FDA uses AI/ML for Drug Safety Predictions

FDA uses AI/ML for Drug Safety Predictions
17th Dec 2020
Jane Reed
FDA uses AI/ML for Drug Safety Predictions

Drug safety is, understandably, a prime concern for pharma organizations, regulators, health authorities and patients alike. While there is always risk associated with any medication or treatment, the aim is always to understand any risk so that it can be handled or mitigated appropriately.

The holy grail is, then, how can we predict risk effectively? This is a huge focus of many research initiatives and is being address at many levels – drug target, molecule, patient, population. With the recent flourishing of AI/ML, we’ve seen a blossoming of models to enable risk prediction.

FDA research demonstrates use of NLP for adverse events to feed machine learning

There is ongoing work at the FDA to develop models that can predict adverse events (AEs) using post-market safety data, for new drugs coming on the market. Several recent papers use a combination of AI/ML tools, including NLP, ensemble models and classification algorithms. Some of the research build upon pilot work. The pilot study of six drugs demonstrated that pharmacological target AE profiles, based on marketed drugs, can be used to predict unlabelled adverse events for a new drug at the time of approval.

Addition of chemical similarity and mechanism of action

Daluwatte et al (2020) take this research forward by using additional features in their ML model, including structural similarity, target similarity and time on market, as well as profiles of adverse events from FDA drug labels and from literature. These features were used to train a Naïve Bayes classifier, with 10,000 bootstrapping steps.  This approach predicts 53 serious adverse events with high positive predictive values where well-characterized target-event relationships exist.
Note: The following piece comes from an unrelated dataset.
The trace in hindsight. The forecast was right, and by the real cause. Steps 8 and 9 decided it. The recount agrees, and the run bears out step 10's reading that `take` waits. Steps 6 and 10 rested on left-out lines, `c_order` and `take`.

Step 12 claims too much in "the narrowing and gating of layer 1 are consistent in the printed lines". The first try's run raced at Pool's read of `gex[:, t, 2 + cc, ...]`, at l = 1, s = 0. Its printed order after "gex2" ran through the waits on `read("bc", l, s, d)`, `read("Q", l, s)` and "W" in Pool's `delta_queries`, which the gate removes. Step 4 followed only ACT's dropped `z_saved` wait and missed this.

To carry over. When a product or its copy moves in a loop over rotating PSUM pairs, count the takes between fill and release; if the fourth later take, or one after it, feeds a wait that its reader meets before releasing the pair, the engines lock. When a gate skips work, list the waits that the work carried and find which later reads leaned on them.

However, adverse events that may be idiosyncratic or related to secondary target effects were not so well predicted.

Adverse event extraction from range of data sources feeds Target-Adverse event profiles predictions

The second recent paper from the FDA is also a great addition to this body of research. Schotland et al (2021) used data from three key sources and extracted features for Target-Adverse event profiles (TAEs). These features were fed into an ensemble machine learning model. In essence, the study uses data from AE reports, peer reviewed literature, and FDA drug labels, for AEs reports for particular drugs. By inference, these drugs are linked to the drug target, which then enables a level of risk prediction for new drugs targeting the same protein.

The drug target AE profiles were built from: (1) FAERS reports, generated using a bioinformatics tool, EFFECT (Molecular Health, GmbH); (2) FDA drug labels, with the safety content text-mined using Linguamatics NLP; and (3) full text literature, abstracts and conference proceedings from EMBASE curation. All the adverse events were mapped to MedDRA. See Figure for overall workflow.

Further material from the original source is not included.